Yo sentí en mi fuero interno desasosiego y turbación. A fin de recobrar la paz, tuve que hacer un gran esfuerzo para poder sentirme a la altura de un destino demasiado generoso. Y puesto que no podía igualarme a él apoyándome únicamente en mis méritos, no encontré otra ayuda mejor que la que me ha sostenido siempre, a lo largo de toda mi vida, aun en las circunstancias más adversas: la idea que tengo de mi arte y del papel del escritor. Permítanme, pues, que, desde el agradecimiento y la amistad, les hable, tan sencillamente como pueda, de esta idea.
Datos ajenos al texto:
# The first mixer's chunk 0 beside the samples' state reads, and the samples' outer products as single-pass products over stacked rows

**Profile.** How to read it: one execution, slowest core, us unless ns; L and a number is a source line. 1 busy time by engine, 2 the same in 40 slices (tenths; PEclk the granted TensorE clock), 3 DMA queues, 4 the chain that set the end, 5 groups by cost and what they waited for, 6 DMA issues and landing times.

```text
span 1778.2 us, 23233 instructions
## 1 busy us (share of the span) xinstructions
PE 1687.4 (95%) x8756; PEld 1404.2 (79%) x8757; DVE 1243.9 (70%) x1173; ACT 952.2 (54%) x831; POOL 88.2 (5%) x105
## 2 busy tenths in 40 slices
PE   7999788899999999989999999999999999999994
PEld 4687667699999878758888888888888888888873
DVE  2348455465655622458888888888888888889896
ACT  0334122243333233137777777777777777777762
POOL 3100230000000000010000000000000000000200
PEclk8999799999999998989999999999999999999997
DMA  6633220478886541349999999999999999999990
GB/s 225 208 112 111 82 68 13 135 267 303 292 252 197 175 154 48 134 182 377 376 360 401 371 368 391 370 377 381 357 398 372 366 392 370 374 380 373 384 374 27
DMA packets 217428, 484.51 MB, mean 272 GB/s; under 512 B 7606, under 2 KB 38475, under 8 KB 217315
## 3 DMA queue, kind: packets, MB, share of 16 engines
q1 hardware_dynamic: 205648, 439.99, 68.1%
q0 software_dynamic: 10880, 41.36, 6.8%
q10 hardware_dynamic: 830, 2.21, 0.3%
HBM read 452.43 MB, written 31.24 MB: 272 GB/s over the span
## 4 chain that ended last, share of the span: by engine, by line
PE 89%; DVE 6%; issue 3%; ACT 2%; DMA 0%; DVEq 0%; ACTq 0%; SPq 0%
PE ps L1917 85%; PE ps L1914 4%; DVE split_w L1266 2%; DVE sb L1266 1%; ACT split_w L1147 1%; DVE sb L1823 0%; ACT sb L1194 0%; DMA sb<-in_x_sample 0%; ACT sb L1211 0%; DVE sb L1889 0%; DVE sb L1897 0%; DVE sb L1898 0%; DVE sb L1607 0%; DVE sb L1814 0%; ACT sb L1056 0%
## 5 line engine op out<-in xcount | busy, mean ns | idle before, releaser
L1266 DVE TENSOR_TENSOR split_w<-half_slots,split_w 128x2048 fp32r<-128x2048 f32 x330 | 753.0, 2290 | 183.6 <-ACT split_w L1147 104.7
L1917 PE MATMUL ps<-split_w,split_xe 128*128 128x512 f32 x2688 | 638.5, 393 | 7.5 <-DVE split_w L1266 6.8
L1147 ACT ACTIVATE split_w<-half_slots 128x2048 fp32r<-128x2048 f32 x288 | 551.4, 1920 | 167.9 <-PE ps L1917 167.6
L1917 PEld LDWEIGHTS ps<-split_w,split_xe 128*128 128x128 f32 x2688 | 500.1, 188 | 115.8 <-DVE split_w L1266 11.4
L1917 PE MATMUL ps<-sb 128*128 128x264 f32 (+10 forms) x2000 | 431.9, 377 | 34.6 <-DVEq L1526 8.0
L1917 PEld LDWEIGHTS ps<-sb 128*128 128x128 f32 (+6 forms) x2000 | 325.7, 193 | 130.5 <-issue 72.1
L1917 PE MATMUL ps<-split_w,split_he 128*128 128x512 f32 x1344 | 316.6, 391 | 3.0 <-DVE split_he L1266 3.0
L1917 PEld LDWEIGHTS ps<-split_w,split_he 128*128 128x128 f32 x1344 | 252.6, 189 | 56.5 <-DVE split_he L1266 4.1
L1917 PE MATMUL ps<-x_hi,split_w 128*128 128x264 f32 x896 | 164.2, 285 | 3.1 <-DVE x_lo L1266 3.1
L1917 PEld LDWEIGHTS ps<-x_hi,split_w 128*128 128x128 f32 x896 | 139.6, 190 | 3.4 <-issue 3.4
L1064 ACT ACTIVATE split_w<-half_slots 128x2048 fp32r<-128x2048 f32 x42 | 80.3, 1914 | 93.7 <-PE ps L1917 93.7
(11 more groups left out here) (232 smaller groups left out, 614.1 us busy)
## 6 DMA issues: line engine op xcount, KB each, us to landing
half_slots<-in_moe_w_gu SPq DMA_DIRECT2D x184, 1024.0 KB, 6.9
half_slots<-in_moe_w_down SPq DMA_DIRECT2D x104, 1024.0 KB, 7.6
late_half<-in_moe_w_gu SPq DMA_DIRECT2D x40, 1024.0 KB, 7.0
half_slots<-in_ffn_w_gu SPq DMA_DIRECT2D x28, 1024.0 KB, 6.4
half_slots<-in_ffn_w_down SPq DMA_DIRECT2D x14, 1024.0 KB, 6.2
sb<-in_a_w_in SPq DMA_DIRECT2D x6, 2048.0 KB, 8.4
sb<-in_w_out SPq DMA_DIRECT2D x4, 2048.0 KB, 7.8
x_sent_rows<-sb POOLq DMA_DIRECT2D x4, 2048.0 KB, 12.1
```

Personalmente, no puedo vivir sin mi arte. Pero nunca lo he situado por encima de todo. Al contrario, si lo necesito es porque no se separa de nadie y porque me permite vivir, tal como soy, en el plano de todos. El arte no es a mis ojos un placer solitario. Es un medio para conmover al mayor número posible de personas, al ofrecerles una imagen privilegiada de los sufrimientos y alegrías comunes. Obliga, pues, al artista a no aislarse y lo somete a la verdad más humilde y más universal. Y quien a menudo ha escogido su destino de artista por sentirse diferente, no tarda en darse cuenta de que no nutrirá su arte y su diferencia, sino reconociendo su semejanza con todos. El artista se forma en esta perpetua ida y vuelta de sí a los demás, a medio camino entre la belleza, de la que no puede prescindir, y la comunidad, de la que no puede extirparse. Por esto es por lo que los verdaderos artistas no desprecian nada; se obligan a comprender en vez de a juzgar. Y si tienen que tomar partido en este mundo, no puede ser otro que el de una sociedad en la que, según la gran frase de Nietzsche, no reine ya el juez, sino el creador, sea trabajador o intelectual.
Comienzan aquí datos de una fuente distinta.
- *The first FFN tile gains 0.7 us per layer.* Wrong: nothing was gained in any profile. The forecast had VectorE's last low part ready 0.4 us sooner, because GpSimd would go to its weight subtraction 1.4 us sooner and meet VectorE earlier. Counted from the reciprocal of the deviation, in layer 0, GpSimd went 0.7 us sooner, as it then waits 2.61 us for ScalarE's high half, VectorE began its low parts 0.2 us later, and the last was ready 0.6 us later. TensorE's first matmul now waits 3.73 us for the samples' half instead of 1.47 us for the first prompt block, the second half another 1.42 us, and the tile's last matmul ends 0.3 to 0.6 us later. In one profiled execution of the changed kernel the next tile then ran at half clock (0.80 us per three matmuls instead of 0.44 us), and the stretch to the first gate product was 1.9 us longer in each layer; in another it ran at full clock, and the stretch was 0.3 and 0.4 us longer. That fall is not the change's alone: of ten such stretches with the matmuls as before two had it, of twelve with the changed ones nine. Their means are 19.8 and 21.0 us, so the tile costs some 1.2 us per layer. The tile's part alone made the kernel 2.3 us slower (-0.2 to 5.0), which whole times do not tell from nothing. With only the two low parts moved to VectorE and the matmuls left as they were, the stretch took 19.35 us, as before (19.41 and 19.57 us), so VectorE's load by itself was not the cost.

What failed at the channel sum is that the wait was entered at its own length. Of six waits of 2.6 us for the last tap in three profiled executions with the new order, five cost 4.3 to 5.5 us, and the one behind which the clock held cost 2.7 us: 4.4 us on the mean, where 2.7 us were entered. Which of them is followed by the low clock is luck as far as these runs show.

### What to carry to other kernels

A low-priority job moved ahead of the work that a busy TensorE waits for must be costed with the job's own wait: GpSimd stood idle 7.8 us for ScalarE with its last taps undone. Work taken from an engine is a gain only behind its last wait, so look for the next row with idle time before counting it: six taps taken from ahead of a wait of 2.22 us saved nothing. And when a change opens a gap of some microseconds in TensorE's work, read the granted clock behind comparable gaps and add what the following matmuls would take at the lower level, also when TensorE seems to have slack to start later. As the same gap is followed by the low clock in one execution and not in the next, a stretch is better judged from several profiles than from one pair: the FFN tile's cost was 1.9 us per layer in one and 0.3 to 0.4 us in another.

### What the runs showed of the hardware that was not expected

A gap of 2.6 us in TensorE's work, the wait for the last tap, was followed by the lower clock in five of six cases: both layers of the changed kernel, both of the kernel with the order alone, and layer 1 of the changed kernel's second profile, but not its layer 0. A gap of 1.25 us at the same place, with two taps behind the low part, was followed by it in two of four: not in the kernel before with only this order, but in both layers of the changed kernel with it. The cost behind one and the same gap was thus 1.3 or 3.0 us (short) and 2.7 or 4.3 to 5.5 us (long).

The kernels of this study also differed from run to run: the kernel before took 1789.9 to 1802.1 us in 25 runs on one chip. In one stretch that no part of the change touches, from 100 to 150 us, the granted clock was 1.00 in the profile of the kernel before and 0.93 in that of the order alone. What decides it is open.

A la vez, el papel del escritor no está exento de difíciles deberes. Por definición, no puede ponerse hoy al servicio de los que hacen la Historia; está al servicio de los que la sufren. De no hacerlo así, se quedará solo y privado de su arte. Ni todos los ejércitos de la tiranía con sus millones de hombres le salvarán de la soledad, aun cuando consienta —menos aún en este caso— en alinearse con ellos. En cambio, el silencio de un prisionero desconocido, abandonado a las humillaciones en el otro extremo del mundo, basta para sacar al escritor del exilio, al menos cada vez que logre, en medio de los privilegios de la libertad, no olvidar ese silencio y hacerlo resonar con los medios del arte.
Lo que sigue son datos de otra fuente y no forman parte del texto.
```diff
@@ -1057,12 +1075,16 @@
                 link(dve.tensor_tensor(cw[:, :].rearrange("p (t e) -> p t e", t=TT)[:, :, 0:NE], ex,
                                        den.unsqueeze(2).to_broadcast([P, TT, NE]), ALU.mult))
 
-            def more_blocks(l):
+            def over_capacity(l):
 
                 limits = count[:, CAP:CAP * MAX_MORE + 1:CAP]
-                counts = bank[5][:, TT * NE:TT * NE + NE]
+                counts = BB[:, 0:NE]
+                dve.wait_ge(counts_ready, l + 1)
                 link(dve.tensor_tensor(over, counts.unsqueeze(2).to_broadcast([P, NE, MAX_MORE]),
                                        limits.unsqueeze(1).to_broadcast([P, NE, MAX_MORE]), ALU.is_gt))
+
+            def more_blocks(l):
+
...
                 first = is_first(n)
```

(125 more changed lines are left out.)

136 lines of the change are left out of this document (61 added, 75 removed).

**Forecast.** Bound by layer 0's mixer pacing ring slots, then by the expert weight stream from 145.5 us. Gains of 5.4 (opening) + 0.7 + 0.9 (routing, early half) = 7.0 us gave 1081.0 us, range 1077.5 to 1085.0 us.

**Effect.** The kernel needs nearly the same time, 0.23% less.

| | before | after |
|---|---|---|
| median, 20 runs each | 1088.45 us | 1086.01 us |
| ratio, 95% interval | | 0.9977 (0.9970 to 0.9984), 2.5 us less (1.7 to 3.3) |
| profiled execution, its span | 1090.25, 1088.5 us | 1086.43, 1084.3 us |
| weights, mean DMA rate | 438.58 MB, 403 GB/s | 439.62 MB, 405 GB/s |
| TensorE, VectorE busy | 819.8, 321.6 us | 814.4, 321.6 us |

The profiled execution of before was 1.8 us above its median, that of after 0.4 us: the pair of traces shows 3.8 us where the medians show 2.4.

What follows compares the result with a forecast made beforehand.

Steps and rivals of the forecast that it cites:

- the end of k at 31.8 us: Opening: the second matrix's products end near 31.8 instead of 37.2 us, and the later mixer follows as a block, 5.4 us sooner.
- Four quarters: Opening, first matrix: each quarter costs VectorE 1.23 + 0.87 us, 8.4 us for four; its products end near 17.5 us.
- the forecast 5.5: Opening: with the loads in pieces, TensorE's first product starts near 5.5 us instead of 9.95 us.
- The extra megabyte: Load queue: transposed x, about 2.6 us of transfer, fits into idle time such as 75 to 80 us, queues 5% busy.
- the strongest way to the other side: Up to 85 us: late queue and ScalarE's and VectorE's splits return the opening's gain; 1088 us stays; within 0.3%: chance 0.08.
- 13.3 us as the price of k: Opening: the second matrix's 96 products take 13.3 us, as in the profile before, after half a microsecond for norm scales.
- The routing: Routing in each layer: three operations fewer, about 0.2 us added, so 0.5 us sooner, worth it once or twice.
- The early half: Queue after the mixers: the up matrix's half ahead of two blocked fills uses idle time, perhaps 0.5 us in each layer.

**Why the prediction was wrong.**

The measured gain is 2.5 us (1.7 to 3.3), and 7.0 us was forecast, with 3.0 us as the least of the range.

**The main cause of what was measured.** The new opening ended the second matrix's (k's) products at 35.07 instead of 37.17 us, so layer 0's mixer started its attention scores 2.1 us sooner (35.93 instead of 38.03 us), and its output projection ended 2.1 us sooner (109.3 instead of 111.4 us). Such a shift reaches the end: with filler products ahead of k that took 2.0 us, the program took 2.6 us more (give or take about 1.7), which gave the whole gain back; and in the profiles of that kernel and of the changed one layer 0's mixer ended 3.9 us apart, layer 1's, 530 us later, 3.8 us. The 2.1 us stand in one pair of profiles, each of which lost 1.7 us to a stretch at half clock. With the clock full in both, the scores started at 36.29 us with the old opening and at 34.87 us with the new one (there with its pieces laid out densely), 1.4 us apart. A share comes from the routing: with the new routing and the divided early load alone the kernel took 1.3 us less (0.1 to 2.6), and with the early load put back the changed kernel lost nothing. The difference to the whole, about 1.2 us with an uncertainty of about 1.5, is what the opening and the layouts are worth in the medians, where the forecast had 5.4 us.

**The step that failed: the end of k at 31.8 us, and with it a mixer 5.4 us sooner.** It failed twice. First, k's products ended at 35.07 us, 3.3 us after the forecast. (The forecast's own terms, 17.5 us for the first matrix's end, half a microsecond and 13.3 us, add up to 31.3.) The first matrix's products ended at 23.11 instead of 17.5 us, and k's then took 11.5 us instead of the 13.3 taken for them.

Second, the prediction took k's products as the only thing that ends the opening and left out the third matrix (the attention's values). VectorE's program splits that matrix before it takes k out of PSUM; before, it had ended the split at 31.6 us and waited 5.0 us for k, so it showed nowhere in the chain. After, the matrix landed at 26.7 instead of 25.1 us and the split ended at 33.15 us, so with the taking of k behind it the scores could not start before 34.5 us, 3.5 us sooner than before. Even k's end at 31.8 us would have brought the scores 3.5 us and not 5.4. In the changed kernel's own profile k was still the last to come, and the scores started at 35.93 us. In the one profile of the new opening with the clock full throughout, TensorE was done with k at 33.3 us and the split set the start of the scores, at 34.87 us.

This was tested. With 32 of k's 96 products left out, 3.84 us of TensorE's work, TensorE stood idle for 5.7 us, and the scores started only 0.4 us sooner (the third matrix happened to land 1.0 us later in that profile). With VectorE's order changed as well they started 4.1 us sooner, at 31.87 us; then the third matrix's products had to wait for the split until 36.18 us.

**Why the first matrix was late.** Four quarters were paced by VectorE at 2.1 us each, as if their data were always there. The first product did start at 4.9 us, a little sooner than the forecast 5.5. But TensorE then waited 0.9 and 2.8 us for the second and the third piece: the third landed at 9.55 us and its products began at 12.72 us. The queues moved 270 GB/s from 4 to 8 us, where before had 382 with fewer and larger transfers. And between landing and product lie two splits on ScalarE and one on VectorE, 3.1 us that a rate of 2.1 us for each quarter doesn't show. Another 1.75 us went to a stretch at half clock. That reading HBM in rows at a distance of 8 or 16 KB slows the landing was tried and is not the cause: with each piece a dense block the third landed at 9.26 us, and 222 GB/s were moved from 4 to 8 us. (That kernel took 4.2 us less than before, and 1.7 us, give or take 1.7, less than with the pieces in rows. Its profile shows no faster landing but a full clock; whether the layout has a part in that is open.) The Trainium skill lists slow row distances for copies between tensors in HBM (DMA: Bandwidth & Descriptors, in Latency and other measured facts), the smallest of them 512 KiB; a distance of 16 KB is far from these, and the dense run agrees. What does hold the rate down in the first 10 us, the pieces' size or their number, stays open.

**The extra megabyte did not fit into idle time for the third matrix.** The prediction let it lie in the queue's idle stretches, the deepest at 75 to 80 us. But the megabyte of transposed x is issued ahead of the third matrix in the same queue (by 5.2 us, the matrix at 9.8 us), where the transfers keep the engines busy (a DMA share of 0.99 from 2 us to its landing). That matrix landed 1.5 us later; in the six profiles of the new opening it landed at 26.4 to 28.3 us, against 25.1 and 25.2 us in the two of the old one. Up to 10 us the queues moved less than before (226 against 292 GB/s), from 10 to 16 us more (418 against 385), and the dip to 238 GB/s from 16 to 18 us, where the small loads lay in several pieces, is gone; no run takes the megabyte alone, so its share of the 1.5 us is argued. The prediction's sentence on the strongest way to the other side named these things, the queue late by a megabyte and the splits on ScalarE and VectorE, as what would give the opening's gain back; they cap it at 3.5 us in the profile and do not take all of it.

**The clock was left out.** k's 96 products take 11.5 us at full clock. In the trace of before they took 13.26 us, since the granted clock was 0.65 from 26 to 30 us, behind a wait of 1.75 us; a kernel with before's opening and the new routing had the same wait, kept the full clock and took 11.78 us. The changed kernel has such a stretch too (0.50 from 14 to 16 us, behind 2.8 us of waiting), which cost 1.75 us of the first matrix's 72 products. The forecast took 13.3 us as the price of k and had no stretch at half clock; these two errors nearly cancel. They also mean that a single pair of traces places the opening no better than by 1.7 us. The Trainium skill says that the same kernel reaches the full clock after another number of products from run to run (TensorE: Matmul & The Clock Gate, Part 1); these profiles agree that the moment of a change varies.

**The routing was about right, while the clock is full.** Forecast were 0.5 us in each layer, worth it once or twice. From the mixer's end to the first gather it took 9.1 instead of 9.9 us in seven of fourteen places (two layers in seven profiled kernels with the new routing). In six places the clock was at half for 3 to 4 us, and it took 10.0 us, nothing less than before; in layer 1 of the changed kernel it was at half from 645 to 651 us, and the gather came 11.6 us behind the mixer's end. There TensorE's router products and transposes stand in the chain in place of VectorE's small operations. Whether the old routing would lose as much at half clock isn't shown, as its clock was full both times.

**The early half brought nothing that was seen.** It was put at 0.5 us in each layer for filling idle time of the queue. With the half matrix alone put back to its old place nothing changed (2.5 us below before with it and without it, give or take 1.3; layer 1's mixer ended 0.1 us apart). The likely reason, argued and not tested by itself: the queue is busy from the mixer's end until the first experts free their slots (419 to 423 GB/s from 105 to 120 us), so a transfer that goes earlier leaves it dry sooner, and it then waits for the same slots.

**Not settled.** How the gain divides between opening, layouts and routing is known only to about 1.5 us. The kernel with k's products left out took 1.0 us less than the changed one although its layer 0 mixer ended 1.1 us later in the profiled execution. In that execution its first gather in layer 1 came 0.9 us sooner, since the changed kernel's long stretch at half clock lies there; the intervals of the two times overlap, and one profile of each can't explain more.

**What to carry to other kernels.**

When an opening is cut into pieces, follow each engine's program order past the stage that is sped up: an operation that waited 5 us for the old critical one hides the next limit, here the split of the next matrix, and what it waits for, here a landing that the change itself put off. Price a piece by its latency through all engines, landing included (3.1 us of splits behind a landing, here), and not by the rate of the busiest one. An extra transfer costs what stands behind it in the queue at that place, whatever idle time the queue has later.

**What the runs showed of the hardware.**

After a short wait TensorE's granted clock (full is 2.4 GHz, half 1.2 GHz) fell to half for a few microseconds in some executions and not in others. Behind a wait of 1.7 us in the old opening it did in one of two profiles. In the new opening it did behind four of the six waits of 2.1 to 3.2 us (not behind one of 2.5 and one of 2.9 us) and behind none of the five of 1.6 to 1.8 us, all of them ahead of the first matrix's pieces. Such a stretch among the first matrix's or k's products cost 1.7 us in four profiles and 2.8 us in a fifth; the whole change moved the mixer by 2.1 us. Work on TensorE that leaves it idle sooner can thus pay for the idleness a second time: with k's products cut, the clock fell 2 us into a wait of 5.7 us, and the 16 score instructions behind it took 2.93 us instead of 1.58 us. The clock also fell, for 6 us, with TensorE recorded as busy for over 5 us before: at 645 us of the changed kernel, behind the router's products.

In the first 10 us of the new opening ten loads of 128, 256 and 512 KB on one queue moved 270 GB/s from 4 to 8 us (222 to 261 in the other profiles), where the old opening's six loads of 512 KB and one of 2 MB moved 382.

Ninguno de nosotros es lo suficientemente grande para semejante vocación. Pero, en todas las circunstancias de su vida, oscuro o provisionalmente célebre, aherrojado por la tiranía o libre de expresarse por un tiempo, el escritor puede reencontrar el sentimiento de una comunidad viva que lo justificará a condición de que acepte, en la medida de sus medios, las dos responsabilidades que constituyen la grandeza de su oficio: el servicio de la verdad y el de la libertad. Puesto que su vocación es reunir al mayor número posible de personas, ésta no puede acomodarse a la mentira y a la esclavitud que, allí donde reinan, hacen proliferar las soledades. Cualesquiera que sean nuestras debilidades personales, la nobleza de nuestro oficio arraigará siempre en dos compromisos difíciles de mantener: la negativa a mentir sobre lo que se sabe y la resistencia a la opresión.
Durante más de veinte años de una historia demencial, perdido sin auxilio, como todos los hombres de mi edad, en las convulsiones de la época, me he sentido sostenido por el oscuro sentimiento de que escribir era hoy un honor, porque este acto obligaba, y obligaba no sólo a escribir. Me obligaba particularmente a soportar con todos los que vivían la misma historia, tal como yo era y según mis fuerzas, la desdicha y la esperanza que compartíamos. Esos hombres, nacidos al comienzo de la Primera Guerra Mundial, que tenían veinte años cuando se instauraban a la vez el poder hitleriano y los primeros procesos revolucionarios, que se confrontaron luego, para completar su educación, con la guerra de España, con la Segunda Guerra Mundial, con el universo concentracionario, con la Europa de la tortura y de las prisiones, deben hoy educar a sus hijos y realizar sus obras en un mundo amenazado por la destrucción nuclear. Nadie, supongo, puede pedirles que sean optimistas. Y opino incluso que debemos comprender, sin cesar de luchar contra ellos, el error de los que, en una espiral de desesperación, han reivindicado el derecho al deshonor y se han precipitado a los nihilismos de la época. Pero ahí está el hecho de que la mayor parte de nosotros, en mi país y en Europa, hayamos rechazado esos nihilismos y nos hayamos dedicado a la búsqueda de una legitimidad. Hemos tenido que forjarnos un arte de vivir en tiempo de catástrofes para nacer por segunda vez y luchar luego, a rostro descubierto, contra el instinto de muerte que actúa en nuestra historia.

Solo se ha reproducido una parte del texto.